A profit-sharing or KEOGH is also open to the self-employed and business owners with employees. Employer contributions are limited to 25% (up to $45K) (for 2007). Self-employed can contribute up to 20% (or $45K), whichever is lower. Employees may not contribute.

Health Insurance

Cost and availability of health-care insurance is the biggest problem for small businesses, according to a recent survey by the National Federation of Independent Business. But that doesn't mean you should abandon the effort to get health insurance. An accident or unexpected illness could easily put both your personal finances and business at risk. Even if premiums seem prohibitively high, at least try to buy a policy that covers hospitalization and catastrophic illness.

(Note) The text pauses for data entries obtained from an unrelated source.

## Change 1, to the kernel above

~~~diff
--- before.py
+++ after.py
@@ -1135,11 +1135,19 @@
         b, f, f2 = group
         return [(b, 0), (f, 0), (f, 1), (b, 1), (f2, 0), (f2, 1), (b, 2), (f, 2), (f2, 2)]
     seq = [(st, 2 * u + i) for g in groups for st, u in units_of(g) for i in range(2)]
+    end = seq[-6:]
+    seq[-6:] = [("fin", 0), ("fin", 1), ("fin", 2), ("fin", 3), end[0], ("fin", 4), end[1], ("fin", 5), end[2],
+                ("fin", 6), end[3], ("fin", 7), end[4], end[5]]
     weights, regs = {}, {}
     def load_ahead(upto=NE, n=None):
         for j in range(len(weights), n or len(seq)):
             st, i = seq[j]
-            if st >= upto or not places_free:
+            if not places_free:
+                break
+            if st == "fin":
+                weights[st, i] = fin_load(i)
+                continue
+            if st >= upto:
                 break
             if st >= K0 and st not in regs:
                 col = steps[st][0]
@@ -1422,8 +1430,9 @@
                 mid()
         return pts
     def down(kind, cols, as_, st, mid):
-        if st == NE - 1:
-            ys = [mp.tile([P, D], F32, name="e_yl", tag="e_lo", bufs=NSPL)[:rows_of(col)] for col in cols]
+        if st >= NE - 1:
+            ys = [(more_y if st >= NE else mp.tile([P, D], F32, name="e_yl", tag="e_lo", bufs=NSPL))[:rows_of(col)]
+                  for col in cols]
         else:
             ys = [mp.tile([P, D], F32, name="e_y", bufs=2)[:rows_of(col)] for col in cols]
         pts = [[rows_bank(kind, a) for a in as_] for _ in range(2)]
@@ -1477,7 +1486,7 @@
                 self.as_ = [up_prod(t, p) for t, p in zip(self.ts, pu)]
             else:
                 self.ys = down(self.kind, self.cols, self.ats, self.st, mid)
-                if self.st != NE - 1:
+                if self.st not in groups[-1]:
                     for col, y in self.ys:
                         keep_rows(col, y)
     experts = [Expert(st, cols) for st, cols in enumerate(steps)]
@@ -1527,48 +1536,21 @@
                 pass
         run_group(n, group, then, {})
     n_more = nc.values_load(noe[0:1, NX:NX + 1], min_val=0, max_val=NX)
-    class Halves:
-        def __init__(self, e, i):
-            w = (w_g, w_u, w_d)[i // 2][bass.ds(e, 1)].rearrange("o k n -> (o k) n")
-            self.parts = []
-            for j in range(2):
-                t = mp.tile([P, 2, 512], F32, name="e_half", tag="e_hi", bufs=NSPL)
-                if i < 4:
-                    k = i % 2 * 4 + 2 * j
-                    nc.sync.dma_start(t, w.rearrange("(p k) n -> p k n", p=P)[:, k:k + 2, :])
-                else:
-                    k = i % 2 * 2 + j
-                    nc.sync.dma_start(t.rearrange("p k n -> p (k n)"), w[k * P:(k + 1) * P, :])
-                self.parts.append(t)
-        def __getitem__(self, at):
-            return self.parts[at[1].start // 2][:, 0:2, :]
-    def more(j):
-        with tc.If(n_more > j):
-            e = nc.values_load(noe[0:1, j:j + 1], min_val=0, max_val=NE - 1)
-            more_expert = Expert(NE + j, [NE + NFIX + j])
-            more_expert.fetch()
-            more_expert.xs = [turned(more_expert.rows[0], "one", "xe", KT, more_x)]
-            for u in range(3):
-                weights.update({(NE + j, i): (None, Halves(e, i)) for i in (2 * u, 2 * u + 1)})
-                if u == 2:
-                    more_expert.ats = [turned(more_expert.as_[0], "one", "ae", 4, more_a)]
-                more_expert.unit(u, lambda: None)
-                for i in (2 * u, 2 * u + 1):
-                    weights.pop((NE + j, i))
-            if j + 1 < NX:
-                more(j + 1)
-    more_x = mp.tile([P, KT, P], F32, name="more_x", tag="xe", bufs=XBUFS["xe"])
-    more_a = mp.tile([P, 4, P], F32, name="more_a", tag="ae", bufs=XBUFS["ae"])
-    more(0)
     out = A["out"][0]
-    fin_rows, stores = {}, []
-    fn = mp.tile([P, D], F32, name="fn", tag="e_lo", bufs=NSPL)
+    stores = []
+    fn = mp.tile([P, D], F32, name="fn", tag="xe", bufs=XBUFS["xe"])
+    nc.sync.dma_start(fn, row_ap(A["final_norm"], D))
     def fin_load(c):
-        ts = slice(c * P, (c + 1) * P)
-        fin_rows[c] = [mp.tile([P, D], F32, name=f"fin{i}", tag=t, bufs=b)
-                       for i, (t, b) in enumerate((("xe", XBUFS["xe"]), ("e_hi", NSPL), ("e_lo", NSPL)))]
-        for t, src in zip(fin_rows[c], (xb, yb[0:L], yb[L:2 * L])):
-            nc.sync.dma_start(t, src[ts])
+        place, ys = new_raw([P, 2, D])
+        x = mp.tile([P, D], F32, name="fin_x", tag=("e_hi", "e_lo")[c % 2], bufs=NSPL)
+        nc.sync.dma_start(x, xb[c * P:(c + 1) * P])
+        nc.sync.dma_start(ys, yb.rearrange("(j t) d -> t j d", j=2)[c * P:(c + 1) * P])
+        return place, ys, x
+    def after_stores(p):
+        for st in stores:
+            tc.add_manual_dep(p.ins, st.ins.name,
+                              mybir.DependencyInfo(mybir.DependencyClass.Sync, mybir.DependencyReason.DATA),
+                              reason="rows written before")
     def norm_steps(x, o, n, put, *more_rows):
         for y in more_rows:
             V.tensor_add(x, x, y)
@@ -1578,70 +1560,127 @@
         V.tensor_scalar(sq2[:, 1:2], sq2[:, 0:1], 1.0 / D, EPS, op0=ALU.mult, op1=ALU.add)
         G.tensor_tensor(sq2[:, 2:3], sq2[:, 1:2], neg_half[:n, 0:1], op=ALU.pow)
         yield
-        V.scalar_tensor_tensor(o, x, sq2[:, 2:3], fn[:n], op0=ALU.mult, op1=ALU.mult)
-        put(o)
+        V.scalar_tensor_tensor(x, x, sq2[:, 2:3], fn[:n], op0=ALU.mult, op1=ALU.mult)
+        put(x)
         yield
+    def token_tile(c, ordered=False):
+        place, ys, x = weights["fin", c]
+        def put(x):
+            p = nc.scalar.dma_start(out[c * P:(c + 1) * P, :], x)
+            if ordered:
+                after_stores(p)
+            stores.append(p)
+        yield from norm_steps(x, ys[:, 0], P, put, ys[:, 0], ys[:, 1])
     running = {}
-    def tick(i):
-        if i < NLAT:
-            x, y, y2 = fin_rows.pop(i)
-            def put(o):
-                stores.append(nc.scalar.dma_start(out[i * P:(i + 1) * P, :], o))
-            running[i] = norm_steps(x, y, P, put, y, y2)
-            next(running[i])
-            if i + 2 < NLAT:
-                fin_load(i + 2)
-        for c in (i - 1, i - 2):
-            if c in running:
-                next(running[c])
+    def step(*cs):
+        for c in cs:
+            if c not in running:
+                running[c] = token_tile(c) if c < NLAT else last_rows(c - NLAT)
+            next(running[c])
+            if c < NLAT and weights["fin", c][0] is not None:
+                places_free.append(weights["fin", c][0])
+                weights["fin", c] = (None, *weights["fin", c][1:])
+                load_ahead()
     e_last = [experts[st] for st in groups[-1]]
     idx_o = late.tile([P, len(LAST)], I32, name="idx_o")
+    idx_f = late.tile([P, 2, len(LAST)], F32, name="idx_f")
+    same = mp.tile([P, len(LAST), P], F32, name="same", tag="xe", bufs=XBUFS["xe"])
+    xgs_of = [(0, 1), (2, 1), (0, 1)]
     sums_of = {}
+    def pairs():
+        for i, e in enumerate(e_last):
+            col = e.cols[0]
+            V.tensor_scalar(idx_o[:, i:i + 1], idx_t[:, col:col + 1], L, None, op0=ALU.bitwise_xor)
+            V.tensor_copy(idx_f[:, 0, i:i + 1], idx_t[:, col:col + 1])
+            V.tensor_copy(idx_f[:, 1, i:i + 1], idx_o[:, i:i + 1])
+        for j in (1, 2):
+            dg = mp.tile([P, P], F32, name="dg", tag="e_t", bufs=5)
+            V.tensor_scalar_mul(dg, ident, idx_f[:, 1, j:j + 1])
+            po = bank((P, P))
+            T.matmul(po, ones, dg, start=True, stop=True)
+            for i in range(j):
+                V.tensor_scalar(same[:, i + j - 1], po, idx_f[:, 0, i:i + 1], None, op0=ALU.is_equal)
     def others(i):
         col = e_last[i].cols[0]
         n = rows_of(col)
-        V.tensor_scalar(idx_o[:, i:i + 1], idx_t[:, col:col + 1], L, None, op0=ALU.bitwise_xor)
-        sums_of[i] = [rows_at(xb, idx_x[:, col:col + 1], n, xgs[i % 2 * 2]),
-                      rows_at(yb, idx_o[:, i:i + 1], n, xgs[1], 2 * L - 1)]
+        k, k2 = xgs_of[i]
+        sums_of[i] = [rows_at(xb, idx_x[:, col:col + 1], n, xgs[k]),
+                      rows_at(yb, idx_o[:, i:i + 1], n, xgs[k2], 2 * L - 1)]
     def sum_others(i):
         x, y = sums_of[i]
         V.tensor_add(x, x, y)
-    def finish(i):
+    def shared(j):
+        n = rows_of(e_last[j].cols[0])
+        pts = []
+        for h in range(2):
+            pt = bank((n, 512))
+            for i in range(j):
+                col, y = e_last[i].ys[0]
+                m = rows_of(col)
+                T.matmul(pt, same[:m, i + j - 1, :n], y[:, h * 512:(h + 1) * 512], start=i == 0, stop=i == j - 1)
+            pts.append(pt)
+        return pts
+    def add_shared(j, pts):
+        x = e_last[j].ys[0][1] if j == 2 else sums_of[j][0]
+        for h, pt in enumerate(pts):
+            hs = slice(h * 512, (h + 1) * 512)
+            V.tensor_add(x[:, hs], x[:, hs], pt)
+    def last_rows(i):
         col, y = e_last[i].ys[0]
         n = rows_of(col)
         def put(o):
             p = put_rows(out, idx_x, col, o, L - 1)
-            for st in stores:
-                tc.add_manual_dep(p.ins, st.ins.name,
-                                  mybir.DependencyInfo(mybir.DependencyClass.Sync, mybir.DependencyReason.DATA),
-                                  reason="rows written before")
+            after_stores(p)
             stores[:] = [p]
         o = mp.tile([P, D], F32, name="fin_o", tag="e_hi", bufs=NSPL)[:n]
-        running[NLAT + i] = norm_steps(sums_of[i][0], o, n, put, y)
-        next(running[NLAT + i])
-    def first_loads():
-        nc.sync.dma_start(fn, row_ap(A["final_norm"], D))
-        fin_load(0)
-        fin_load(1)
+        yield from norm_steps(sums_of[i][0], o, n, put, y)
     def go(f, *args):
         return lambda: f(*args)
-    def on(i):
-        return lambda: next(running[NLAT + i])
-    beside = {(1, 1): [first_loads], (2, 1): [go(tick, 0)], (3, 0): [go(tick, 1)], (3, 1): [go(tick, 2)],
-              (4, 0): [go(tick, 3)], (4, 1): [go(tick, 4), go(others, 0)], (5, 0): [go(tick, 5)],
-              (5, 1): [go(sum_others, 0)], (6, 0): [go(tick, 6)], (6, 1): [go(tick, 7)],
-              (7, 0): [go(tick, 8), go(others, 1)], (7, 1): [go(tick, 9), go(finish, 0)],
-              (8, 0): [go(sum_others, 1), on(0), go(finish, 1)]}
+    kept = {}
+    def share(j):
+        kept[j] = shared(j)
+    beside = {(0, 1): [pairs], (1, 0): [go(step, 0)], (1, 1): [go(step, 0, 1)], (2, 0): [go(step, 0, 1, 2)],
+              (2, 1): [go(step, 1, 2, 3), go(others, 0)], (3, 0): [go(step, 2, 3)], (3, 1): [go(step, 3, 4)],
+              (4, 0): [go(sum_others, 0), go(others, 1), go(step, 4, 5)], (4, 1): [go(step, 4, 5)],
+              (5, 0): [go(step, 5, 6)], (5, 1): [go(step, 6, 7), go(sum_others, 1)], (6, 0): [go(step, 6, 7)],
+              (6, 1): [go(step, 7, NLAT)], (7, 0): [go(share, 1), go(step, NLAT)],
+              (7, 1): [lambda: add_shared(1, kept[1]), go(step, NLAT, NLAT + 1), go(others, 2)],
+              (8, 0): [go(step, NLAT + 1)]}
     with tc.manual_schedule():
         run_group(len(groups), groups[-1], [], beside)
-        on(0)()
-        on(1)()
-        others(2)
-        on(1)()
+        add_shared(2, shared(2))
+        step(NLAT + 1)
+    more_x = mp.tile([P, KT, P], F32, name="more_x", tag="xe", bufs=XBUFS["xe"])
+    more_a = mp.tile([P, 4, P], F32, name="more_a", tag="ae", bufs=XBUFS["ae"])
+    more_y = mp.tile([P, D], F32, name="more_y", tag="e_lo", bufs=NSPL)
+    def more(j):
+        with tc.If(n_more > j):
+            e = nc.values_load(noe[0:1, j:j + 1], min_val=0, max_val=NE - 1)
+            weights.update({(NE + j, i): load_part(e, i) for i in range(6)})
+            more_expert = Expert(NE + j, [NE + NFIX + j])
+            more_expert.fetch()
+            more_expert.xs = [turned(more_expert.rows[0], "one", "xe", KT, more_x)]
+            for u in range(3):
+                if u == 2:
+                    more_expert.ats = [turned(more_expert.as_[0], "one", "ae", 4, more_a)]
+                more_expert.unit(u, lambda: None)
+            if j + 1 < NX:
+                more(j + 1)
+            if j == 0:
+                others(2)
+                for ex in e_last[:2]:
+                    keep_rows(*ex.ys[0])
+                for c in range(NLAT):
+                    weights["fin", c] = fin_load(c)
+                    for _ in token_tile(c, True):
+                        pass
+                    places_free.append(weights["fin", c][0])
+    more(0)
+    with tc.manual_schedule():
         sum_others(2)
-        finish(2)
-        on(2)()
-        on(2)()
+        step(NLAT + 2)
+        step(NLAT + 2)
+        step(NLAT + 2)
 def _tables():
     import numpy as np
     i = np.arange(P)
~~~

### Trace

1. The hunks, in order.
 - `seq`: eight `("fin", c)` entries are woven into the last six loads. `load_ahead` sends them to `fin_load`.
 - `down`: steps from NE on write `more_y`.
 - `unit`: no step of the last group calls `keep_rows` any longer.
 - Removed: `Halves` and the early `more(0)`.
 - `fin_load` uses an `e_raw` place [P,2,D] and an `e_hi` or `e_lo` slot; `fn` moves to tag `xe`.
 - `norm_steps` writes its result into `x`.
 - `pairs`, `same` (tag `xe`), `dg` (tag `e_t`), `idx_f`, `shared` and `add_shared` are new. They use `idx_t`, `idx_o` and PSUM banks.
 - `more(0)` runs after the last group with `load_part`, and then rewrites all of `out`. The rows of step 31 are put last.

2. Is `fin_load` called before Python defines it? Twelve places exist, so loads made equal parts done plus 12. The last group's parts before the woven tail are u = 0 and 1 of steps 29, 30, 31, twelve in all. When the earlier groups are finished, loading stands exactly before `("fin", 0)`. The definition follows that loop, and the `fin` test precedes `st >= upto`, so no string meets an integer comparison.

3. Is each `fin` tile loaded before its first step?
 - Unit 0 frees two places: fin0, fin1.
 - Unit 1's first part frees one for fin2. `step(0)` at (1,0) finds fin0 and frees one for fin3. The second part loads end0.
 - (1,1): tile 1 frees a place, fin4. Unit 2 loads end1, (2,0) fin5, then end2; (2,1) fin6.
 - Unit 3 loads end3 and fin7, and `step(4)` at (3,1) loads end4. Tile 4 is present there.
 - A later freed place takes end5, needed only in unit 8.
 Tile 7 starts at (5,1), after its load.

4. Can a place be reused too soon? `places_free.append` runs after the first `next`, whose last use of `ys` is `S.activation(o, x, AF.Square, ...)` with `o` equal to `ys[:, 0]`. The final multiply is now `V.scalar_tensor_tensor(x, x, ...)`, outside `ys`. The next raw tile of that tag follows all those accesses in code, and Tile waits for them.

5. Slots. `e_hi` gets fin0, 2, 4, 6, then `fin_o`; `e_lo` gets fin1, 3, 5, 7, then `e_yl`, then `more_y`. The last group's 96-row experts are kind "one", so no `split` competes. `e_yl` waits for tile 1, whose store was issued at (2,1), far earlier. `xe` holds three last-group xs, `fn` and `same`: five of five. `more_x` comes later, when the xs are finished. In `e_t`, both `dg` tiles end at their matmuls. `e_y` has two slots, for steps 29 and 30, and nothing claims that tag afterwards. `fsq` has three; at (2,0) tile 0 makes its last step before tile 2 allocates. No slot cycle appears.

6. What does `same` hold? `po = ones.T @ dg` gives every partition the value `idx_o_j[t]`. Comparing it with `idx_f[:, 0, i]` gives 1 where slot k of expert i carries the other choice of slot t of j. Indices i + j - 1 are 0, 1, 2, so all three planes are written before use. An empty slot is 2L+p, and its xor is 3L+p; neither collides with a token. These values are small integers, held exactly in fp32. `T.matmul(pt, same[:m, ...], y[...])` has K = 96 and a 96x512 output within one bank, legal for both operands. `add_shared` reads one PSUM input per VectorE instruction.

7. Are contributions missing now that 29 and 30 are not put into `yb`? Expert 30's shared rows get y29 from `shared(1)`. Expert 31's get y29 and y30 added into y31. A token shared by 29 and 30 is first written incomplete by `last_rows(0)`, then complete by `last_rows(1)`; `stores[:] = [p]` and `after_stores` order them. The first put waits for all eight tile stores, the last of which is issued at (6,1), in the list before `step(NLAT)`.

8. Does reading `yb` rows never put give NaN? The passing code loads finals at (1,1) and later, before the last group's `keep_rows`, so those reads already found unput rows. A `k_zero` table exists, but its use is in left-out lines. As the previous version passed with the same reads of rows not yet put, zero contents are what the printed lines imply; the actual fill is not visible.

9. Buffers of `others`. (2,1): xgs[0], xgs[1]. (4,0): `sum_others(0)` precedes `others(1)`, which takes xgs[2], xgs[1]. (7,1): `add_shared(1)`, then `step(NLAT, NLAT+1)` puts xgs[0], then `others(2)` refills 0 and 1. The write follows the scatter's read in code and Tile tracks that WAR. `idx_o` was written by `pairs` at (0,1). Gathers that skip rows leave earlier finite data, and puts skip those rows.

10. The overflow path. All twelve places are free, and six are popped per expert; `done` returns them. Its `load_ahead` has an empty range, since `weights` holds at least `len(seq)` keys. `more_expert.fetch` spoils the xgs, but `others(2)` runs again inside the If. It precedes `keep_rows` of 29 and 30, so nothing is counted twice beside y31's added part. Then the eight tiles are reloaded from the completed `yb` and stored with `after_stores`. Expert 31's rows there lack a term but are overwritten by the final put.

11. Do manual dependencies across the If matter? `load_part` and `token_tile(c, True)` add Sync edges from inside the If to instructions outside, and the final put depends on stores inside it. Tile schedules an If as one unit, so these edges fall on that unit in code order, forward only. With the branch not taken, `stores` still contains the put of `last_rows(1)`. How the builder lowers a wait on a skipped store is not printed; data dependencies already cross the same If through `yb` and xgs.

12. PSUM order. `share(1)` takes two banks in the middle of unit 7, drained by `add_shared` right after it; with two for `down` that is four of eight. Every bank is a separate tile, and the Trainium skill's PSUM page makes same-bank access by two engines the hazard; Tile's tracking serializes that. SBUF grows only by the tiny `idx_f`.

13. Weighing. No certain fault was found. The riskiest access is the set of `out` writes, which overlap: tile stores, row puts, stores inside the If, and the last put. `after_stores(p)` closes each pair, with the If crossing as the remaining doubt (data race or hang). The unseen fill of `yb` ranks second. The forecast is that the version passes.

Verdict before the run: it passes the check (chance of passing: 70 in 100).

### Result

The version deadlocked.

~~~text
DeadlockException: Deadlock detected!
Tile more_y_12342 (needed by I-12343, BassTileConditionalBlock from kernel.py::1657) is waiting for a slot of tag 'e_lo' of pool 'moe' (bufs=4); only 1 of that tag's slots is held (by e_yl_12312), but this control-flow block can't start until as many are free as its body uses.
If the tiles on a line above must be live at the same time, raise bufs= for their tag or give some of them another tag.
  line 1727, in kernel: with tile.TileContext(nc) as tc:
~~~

The first place to look is on the open market, whether you use an agent or do it yourself. The internet is a good resource here. Remember that you can do without vision and dental coverage and adjust co-pays or deductibles to make the premiums lower. Several companies will write small group plans. Generally they require at least two participants, but the other one can be a spouse. Also contact any professional associations or trade groups you can find. Such groups sometimes offer their members reduced rates on insurance. But check with your state insurance department before joining any group you've never heard of. Many such groups are not legitimate, but have been formed in response to the health insurance crisis.

Disability Insurance

If you're the sole proprietor of a small business, the likelihood is excellent that without you, there wouldn't be a business. But the good news is that disability insurance is usually very inexpensive if you're in good health. State laws vary, and if sole proprietorships, LLCs and partnerships are allowed to participate in state disablity plan, this might be your best and least expensive option. If not, comparison shop, both online, through an agent or through association and trade groups. If you can gain access to a group plan, your costs will be substantially lower.